Somos pecadores. Débiles, con fragilidad de barro. Y afirmarnos en la fe, crecer y madurar en la fe, requiere andar con la decisión continua de renovarnos. Porque son estos florecimientos o fructificaciones, bienes que se dan en un proceso, en un tratamiento, en una dinámica, donde caer y levantarnos hace al aprendizaje, y donde el perfeccionamiento es un camino conducido por el Señor.
Jesús, en medio de la tormenta avanza hacia el probado en la fe. Escucha tanto sus gritos como mide cada detalle de su susto padecido. Habla. Comunica el soplo de su Espíritu. Se acerca. Hace sentir su presencia, diciéndonos: «Tranquilízate, Soy Yo».
Por eso, la lección de Cristo incluye lo que él mismo realizó antes del episodio del mar. Jesucristo, prueba en la fe a los que ama, los purifica como el oro en el crisol, los perfecciona en el amor y la esperanza, pero enseña acerca de la necesidad del recogimiento, de la oración a solas, de la intimidad con él, del cultivo del silencio santo. Porque de todo esto se nutre el alma para cruzar tormentas en la vida. De una amistad llevada en oración con el que nos ama, y quiere estar con nosotros, y quiere que el Padre lo honre por servir a su Enviado.
El Señor encara a Pedro: «¿porqué dudaste?». Había empezado a caminar sobre las aguas como su Maestro, pero vaciló. Vacilar para él fue comenzar a hundirse. Del hundimiento, la mano de Dios lo rescató.
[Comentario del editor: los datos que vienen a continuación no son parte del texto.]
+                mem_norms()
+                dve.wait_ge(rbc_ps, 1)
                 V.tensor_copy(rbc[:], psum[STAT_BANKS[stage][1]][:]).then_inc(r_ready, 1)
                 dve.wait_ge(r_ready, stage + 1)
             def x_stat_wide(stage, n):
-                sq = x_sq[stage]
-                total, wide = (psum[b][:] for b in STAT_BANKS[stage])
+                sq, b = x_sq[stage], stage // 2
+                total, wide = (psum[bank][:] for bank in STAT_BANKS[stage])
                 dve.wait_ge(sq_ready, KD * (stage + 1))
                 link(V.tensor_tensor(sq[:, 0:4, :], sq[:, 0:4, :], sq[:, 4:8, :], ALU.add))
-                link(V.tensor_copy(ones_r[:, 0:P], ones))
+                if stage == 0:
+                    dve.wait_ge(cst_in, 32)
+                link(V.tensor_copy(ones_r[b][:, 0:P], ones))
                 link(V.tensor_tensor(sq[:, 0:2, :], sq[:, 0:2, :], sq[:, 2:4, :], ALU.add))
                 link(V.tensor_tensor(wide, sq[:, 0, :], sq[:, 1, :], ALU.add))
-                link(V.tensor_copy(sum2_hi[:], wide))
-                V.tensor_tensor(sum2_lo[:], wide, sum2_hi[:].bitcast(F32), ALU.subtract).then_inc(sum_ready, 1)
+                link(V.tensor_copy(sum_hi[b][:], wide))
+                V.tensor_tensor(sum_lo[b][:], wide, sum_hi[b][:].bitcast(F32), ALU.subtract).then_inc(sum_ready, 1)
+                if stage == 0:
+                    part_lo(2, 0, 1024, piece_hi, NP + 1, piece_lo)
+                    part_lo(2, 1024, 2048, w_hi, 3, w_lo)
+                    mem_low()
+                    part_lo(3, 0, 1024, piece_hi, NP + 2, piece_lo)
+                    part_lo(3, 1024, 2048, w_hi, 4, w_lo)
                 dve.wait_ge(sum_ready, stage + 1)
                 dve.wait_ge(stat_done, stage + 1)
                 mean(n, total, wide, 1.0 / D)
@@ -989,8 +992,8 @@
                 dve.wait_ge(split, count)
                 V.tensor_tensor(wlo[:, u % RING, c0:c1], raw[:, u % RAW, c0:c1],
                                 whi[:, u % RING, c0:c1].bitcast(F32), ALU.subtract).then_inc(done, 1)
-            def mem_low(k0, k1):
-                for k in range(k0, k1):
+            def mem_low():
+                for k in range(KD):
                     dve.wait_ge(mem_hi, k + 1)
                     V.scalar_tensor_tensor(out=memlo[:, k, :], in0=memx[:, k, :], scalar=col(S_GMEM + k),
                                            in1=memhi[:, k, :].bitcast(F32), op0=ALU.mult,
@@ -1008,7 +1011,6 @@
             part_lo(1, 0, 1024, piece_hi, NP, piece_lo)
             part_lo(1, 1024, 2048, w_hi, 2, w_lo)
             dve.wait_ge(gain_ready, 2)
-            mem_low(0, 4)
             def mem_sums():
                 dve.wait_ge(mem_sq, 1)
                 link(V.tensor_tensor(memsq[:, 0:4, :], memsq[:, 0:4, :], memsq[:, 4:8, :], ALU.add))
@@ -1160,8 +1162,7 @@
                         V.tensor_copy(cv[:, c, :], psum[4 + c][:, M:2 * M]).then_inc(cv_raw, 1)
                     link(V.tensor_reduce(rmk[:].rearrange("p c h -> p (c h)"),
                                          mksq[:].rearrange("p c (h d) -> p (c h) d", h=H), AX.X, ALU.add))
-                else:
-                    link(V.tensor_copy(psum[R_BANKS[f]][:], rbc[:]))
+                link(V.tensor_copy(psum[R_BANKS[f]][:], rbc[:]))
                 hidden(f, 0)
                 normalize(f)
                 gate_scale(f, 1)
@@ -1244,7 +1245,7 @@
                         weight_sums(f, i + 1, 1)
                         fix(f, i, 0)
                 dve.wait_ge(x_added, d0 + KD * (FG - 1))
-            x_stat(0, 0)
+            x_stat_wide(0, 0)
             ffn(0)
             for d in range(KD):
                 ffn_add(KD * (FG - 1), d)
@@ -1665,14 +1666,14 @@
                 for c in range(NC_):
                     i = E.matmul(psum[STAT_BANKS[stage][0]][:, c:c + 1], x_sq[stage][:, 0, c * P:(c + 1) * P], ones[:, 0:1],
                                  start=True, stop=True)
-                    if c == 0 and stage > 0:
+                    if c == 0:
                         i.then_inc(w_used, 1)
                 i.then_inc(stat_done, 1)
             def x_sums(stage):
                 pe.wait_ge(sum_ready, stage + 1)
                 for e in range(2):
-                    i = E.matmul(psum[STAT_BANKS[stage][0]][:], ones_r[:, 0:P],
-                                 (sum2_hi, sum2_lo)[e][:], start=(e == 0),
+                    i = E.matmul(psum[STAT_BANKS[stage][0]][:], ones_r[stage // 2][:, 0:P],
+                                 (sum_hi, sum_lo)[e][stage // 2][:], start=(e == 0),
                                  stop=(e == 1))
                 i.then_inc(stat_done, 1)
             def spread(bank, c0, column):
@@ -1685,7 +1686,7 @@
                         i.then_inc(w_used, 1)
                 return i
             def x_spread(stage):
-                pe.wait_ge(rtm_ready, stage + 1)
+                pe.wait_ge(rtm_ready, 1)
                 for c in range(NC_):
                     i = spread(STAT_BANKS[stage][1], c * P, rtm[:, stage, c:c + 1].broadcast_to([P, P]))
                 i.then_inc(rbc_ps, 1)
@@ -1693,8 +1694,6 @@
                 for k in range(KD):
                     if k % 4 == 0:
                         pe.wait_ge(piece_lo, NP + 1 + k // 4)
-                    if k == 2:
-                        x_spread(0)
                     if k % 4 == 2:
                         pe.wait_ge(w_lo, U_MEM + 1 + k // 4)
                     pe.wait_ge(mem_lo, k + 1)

En nuestra historia de fe, advertimos cómo esa mano nos ha venido a salvar de muchos hundimientos, apostasías, enfriamientos, desesperación.
En la barca de la Iglesia se cruza el mar de la vida aprendiendo a creer hasta el heroísmo. Hasta el martirio. Hasta la perfección del amor.
Jesús conduce, y nos dio el ejemplo: «Padre, en tus manos encomiendo mi espíritu». Hasta el fin la fidelidad.
El enemigo de Cristo y de la Iglesia, suele agitar olas, levantar ventiscas, desfavorecer el recogimiento, y la serena meditación de la Palabra divina. Multiplica comunicaciones inútiles, seduce con necesidades falsas, mete temores acerca de una vida más santa, engaña, reproduce imaginaciones que intranquilizan, genera nuevas torres de Babel, y hace creer que no necesitamos tanta interioridad orante, ni liturgias pausadas y serenas, ni silencio sanador.
Lo cierto es que aquellos que llegaron a decir: «Verdaderamente tú eres el Hijo de Dios» (tremendo acto de fe), lo hicieron en la calma, en la serena gracia que Cristo les regaló, tras el bullicio, la tormenta, y el temor.
Busquemos esa paz, pidamos esa calma, roguemos por una oración a solas, no desechemos el silencio que conduce a escuchar a Dios. Y todo sea para seguir creciendo. Amén.